*Exercise instructions*:
Go through the listing and return every line with "gives" in it.

*Records provided*:
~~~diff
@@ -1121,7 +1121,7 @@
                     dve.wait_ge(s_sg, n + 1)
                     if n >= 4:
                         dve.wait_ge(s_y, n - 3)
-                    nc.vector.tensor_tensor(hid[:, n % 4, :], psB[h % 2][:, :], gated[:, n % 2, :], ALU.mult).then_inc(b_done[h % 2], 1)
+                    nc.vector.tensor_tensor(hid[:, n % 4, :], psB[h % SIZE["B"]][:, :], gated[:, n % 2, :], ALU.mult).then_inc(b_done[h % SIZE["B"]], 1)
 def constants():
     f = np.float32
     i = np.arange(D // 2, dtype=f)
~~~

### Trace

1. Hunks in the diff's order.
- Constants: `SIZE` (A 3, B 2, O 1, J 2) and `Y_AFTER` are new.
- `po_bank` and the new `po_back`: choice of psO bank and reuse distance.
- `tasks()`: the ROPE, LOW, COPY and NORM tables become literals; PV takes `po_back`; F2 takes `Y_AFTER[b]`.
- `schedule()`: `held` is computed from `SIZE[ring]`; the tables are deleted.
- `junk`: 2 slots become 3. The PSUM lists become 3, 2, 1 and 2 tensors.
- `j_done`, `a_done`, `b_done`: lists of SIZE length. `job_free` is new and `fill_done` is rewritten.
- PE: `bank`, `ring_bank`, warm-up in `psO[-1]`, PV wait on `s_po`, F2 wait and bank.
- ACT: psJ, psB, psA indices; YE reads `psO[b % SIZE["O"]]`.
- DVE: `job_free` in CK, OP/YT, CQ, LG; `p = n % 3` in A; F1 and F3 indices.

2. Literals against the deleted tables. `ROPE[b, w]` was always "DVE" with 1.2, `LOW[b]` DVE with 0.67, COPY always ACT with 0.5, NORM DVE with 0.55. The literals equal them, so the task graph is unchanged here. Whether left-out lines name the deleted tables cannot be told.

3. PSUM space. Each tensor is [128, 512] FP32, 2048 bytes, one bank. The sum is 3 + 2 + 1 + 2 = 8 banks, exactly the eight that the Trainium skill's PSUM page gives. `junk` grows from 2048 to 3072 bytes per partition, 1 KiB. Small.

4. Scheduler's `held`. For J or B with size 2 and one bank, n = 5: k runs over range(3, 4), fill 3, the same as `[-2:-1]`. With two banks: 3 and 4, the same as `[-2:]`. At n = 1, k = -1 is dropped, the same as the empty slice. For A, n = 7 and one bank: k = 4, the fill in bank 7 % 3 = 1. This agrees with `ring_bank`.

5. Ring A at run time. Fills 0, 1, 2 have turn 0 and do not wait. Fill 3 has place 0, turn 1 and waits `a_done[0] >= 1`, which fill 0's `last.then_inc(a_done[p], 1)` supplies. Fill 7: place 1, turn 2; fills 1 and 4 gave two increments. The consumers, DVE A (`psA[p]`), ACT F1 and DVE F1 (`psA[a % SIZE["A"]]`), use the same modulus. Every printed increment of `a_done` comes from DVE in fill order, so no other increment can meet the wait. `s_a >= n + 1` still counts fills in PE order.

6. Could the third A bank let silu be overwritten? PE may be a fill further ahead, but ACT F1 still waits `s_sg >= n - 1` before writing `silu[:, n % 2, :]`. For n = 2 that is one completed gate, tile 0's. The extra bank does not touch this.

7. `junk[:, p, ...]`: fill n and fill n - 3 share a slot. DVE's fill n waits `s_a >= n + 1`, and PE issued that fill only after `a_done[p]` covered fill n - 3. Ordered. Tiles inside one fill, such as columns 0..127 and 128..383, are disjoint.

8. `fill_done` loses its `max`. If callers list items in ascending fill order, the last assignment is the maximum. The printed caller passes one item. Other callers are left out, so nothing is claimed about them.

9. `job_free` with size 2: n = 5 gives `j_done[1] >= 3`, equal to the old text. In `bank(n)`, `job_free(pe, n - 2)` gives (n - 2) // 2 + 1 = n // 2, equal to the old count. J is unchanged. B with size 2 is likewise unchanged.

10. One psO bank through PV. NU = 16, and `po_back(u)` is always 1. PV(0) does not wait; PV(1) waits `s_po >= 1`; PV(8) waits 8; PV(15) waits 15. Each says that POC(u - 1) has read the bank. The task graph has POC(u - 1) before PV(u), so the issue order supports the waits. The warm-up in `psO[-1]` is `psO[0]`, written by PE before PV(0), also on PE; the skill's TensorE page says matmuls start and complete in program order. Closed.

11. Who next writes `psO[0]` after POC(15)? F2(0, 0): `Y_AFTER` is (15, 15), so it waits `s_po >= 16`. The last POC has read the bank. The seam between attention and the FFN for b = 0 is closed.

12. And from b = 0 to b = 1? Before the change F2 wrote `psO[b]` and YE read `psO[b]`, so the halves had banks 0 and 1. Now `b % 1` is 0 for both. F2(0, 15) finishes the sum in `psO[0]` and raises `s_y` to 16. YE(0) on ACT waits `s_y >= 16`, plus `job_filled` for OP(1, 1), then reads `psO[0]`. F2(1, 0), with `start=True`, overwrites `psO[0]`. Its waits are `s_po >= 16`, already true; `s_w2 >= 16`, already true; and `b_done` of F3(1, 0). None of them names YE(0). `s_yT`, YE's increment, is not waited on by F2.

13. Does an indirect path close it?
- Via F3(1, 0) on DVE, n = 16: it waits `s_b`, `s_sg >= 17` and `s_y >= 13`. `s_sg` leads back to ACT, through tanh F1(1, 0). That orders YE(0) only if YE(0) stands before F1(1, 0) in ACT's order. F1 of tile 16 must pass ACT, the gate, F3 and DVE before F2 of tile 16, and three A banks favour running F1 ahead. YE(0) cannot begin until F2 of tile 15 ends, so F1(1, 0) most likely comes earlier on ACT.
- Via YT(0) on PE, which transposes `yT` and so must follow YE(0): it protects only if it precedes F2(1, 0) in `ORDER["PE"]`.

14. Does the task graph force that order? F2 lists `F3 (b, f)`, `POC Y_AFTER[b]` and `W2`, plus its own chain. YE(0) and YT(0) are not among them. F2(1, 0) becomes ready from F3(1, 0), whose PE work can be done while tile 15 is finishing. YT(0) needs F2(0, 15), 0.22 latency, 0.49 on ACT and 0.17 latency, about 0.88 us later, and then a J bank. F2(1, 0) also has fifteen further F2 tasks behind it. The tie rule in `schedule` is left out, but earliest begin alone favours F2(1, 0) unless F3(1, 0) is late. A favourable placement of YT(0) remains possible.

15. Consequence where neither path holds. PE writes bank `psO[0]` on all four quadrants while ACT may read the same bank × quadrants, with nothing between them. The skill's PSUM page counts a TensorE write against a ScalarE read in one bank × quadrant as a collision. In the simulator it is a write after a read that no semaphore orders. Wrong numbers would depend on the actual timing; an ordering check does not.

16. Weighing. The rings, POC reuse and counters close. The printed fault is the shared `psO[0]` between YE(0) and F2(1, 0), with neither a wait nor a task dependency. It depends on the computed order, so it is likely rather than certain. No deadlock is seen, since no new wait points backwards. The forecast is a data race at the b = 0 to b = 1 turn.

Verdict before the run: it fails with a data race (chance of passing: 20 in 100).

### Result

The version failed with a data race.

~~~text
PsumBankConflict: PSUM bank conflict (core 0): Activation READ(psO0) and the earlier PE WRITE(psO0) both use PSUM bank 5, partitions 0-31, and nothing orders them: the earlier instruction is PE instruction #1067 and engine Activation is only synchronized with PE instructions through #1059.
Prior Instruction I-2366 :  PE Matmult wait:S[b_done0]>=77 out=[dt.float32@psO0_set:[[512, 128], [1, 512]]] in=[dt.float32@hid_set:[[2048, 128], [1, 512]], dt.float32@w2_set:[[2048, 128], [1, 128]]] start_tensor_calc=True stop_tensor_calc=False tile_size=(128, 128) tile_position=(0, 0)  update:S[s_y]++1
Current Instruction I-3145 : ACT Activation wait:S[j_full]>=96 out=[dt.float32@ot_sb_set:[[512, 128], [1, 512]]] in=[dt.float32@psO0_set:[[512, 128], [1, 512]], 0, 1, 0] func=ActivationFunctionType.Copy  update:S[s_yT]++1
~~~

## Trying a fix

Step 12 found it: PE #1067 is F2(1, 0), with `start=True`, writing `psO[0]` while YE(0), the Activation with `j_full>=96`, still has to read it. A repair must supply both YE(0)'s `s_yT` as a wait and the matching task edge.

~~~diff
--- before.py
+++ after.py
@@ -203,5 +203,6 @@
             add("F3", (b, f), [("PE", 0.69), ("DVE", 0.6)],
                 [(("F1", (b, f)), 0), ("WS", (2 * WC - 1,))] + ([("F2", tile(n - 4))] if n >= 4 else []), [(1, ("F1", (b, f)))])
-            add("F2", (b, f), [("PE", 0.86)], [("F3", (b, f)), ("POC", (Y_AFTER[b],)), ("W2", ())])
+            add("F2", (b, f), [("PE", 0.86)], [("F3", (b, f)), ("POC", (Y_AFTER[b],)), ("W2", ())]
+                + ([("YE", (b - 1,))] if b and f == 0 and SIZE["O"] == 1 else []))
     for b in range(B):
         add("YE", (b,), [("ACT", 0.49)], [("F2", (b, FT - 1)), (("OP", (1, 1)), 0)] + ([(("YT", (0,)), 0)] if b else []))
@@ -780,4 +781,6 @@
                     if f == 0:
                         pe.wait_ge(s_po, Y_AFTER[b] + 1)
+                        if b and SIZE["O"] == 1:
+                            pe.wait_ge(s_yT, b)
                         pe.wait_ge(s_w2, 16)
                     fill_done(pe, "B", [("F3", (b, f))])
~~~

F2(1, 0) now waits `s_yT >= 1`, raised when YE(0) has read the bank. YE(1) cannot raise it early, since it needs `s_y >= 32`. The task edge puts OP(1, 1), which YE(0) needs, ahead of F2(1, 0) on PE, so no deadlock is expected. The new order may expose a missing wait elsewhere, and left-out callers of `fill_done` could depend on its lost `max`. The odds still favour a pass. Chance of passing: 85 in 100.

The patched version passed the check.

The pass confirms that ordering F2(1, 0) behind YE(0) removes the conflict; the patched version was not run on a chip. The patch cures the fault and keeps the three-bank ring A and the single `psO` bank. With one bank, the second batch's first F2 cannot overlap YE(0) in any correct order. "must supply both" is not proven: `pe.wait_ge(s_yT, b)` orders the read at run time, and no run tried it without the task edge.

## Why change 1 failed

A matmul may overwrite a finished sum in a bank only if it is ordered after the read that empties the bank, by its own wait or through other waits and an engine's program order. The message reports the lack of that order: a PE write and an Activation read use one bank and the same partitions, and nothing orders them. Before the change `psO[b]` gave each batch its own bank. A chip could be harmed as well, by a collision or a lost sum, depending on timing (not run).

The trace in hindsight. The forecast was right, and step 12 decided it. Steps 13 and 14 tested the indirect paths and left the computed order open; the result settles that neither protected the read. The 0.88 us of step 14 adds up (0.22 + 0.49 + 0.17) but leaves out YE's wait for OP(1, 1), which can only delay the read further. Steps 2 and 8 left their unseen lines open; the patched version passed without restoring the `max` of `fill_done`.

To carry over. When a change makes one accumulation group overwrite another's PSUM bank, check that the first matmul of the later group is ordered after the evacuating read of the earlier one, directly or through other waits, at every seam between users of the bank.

*Expected output*:
3. PSUM space. Each tensor is [128, 512] FP32, 2048 bytes, one bank. The sum is 3 + 2 + 1 + 2 = 8 banks, exactly the eight that the Trainium skill's PSUM page gives. `junk` grows from 2048 to 3072 bytes per partition, 1 KiB. Small.
9. `job_free` with size 2: n = 5 gives `j_done[1] >= 3`, equal to the old text. In `bank(n)`, `job_free(pe, n - 2)` gives (n - 2) // 2 + 1 = n // 2, equal to the old count. J is unchanged. B with size 2 is likewise unchanged.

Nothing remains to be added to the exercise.